= Beginning of Section =
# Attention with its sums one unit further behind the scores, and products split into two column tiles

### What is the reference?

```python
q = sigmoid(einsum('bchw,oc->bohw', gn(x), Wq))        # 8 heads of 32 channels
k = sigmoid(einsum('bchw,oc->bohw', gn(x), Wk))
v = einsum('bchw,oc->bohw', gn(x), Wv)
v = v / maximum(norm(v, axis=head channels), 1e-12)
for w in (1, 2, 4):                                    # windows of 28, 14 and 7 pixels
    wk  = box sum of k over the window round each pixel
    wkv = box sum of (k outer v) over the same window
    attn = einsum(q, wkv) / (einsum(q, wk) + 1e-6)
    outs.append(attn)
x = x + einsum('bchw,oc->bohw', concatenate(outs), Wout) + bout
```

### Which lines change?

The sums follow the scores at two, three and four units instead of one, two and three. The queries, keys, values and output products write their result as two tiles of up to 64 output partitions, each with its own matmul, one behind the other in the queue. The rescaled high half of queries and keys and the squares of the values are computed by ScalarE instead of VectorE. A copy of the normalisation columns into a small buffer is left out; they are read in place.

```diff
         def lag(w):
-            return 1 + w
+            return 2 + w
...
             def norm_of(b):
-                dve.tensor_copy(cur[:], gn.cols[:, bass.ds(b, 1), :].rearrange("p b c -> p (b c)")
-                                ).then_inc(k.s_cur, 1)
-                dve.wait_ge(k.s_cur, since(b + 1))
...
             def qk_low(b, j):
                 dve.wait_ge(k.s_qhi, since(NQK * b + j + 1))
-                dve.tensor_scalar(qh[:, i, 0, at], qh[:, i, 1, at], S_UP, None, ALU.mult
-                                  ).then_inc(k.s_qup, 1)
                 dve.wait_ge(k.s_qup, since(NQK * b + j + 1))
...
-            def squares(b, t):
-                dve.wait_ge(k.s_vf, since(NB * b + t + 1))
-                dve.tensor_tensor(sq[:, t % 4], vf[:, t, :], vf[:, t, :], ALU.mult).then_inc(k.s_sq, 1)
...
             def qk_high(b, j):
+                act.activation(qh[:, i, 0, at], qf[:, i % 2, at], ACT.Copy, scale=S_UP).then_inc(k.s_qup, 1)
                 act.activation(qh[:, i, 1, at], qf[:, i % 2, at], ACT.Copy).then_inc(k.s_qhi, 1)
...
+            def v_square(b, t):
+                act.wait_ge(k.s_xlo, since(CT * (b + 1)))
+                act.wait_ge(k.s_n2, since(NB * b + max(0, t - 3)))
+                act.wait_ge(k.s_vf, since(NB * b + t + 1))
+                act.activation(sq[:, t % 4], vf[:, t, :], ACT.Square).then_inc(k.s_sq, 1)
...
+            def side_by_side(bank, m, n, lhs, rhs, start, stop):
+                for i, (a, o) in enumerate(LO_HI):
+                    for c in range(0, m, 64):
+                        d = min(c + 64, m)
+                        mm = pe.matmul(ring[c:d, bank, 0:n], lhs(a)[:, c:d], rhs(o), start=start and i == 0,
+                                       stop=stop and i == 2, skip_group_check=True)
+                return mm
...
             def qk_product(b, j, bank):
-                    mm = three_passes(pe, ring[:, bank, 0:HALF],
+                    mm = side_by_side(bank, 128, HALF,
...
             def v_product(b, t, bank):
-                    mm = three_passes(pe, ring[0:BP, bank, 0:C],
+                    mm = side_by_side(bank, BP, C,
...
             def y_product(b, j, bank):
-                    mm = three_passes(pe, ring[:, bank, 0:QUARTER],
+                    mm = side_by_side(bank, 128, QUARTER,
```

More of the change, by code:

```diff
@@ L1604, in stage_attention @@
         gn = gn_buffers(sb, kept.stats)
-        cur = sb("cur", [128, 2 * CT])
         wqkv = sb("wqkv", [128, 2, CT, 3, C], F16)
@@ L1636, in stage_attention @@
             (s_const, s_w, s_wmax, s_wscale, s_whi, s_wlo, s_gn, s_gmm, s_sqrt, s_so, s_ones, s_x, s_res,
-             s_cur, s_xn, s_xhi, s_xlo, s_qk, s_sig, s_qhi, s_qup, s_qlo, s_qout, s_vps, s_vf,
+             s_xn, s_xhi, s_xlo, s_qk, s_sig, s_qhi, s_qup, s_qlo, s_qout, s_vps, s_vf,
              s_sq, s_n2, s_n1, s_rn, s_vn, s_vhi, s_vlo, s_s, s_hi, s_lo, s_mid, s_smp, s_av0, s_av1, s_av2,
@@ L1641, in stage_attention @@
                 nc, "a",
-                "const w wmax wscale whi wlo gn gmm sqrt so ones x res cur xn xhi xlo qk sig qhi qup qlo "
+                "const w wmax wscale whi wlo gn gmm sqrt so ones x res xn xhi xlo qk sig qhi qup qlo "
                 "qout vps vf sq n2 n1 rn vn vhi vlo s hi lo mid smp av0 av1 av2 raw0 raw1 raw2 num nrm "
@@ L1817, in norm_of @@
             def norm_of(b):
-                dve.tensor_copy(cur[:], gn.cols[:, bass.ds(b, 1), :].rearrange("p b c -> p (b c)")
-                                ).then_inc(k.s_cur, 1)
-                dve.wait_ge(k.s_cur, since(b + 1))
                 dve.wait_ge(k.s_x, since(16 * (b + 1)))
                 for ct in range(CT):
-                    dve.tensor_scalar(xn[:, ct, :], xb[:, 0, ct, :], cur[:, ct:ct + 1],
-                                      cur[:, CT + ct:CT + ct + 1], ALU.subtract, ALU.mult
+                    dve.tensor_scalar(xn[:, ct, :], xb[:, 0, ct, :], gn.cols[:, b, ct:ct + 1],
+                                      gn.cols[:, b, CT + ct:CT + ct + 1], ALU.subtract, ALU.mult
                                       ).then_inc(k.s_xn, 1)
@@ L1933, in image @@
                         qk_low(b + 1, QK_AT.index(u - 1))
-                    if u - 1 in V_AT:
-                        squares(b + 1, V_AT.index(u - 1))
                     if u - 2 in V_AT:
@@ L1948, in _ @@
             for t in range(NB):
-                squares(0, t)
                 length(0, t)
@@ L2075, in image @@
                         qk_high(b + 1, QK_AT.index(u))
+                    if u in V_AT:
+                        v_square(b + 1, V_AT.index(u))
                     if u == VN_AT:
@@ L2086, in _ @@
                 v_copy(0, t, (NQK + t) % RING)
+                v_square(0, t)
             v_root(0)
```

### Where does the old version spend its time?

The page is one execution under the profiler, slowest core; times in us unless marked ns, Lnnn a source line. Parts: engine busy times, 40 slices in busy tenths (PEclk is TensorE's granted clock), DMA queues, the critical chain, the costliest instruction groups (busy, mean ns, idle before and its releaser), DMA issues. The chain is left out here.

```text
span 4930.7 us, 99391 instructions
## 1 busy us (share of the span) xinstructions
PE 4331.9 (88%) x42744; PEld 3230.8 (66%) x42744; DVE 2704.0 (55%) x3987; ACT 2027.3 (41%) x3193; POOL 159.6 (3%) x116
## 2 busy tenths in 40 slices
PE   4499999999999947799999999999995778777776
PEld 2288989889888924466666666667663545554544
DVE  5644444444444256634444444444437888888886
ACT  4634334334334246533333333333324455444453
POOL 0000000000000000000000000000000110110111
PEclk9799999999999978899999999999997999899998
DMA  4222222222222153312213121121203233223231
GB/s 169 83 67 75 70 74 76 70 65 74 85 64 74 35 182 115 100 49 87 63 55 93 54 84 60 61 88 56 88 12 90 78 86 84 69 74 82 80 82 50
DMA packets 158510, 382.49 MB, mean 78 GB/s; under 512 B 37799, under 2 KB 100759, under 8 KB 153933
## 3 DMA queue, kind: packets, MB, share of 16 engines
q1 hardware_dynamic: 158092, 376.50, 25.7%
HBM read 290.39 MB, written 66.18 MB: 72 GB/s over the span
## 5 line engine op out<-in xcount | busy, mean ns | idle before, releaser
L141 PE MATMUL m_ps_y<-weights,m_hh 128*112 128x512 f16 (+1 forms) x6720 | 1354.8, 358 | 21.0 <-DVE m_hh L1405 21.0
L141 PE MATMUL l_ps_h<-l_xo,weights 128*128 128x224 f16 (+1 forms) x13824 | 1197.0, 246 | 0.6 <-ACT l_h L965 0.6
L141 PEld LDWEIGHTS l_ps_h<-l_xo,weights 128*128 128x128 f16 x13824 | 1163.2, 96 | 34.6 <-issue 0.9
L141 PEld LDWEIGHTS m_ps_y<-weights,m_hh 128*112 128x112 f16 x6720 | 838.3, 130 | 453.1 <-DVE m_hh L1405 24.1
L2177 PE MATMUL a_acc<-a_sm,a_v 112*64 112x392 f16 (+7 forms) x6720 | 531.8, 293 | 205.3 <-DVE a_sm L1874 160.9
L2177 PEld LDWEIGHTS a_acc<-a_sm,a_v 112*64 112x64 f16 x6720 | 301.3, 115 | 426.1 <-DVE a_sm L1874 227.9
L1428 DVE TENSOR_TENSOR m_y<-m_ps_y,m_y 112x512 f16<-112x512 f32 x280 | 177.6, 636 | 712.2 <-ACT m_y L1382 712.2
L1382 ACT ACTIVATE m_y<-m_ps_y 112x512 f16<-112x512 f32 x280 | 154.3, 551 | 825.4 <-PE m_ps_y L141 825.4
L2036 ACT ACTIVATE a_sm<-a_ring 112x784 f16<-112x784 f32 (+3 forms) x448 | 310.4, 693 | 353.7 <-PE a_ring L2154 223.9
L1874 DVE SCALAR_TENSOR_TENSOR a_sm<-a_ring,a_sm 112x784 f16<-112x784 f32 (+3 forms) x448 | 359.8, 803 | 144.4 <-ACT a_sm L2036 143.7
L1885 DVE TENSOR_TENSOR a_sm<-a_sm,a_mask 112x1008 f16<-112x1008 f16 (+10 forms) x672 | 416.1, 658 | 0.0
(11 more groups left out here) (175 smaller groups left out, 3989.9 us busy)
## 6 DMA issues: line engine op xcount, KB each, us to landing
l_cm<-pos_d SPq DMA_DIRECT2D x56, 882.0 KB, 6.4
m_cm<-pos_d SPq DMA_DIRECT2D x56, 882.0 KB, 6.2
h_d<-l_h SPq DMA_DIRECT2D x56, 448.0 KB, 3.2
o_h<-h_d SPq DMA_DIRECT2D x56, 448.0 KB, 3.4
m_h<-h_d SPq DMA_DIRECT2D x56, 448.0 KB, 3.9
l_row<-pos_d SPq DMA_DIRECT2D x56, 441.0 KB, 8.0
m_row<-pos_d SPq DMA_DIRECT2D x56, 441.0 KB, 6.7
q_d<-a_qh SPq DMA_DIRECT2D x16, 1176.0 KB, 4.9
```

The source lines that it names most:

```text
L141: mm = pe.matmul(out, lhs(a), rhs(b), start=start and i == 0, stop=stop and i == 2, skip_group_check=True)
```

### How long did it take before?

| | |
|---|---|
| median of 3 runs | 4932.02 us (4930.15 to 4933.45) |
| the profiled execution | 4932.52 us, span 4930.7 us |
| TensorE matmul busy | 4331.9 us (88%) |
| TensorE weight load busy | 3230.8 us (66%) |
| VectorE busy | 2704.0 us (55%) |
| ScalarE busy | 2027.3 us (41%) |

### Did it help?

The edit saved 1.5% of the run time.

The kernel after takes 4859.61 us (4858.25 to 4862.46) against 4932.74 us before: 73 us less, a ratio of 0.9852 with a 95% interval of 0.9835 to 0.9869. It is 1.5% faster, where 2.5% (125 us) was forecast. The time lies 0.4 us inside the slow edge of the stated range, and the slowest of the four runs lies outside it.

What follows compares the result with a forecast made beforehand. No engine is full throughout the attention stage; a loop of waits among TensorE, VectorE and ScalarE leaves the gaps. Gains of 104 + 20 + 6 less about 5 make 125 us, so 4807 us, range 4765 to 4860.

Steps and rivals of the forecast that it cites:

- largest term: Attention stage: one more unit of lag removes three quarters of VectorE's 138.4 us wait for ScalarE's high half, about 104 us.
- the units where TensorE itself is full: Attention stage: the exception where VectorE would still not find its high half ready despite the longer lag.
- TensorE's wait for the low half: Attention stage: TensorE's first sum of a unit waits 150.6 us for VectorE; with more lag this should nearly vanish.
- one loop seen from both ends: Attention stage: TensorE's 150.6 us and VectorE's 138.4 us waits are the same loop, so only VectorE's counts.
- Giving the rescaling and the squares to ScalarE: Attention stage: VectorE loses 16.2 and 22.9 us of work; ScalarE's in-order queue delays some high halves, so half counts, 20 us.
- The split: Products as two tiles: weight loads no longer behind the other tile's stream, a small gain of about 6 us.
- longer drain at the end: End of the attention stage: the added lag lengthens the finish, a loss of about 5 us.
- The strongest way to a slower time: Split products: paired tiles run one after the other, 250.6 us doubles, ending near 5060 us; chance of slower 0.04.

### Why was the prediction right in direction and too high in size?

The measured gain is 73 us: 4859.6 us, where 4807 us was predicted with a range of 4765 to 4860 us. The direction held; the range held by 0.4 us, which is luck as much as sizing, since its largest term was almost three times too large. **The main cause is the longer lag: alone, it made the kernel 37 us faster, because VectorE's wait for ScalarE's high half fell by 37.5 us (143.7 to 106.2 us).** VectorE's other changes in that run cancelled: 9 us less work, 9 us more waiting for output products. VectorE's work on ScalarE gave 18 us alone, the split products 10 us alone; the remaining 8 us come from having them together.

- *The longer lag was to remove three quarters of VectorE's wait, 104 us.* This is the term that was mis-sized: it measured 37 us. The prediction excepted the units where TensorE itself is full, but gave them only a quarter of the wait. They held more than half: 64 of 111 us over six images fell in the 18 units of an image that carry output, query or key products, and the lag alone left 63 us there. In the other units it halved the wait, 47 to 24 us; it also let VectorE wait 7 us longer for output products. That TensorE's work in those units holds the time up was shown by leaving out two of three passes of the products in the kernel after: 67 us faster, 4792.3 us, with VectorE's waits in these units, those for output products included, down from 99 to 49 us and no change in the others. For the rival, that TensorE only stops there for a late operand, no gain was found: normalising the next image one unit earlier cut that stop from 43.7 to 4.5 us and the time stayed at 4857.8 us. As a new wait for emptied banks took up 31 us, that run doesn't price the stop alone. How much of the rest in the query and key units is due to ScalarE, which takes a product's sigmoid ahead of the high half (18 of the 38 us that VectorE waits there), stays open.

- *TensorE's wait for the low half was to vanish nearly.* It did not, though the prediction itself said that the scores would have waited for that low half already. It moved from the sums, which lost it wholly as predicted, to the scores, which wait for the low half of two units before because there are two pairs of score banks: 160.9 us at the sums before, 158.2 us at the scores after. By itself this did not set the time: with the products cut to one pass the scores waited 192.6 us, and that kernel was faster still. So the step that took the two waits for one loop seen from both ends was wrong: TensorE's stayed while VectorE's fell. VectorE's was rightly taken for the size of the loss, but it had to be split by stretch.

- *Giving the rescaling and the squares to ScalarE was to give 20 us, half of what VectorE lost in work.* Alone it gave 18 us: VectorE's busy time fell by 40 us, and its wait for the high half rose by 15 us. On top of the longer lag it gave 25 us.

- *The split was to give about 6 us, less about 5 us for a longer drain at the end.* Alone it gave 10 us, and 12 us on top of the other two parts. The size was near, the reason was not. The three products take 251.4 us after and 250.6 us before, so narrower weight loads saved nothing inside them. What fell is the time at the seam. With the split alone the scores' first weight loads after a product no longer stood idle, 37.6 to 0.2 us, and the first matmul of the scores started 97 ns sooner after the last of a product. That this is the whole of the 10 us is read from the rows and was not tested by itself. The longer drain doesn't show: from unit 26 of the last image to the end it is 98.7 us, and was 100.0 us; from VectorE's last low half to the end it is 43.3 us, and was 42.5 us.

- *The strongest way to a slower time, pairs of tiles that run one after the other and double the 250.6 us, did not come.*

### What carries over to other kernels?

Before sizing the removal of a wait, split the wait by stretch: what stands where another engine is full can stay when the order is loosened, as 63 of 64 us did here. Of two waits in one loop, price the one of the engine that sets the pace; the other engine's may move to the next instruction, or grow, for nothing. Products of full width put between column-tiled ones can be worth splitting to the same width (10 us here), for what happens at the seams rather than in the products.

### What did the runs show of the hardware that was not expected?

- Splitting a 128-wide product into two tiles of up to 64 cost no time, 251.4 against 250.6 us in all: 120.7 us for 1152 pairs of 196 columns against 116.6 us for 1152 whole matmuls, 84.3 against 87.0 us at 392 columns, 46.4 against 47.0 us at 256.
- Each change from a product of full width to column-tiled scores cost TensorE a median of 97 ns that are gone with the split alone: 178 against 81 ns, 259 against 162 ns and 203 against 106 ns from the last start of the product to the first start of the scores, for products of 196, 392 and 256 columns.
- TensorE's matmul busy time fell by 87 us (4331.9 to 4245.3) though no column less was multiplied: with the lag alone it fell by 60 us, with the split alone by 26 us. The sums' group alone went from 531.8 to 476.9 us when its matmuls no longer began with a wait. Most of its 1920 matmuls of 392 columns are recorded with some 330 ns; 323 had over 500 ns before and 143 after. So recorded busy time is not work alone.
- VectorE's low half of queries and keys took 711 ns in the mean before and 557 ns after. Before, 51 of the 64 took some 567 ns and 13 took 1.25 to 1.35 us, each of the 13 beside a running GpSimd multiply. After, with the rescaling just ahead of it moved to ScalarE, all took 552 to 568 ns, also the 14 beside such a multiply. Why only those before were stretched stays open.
= End of Section =
§ **WHAT YOU HAVE TO DO**
Please work out how many lines in the data include "slower"; write that number only.

§ **TASK RESULT**
2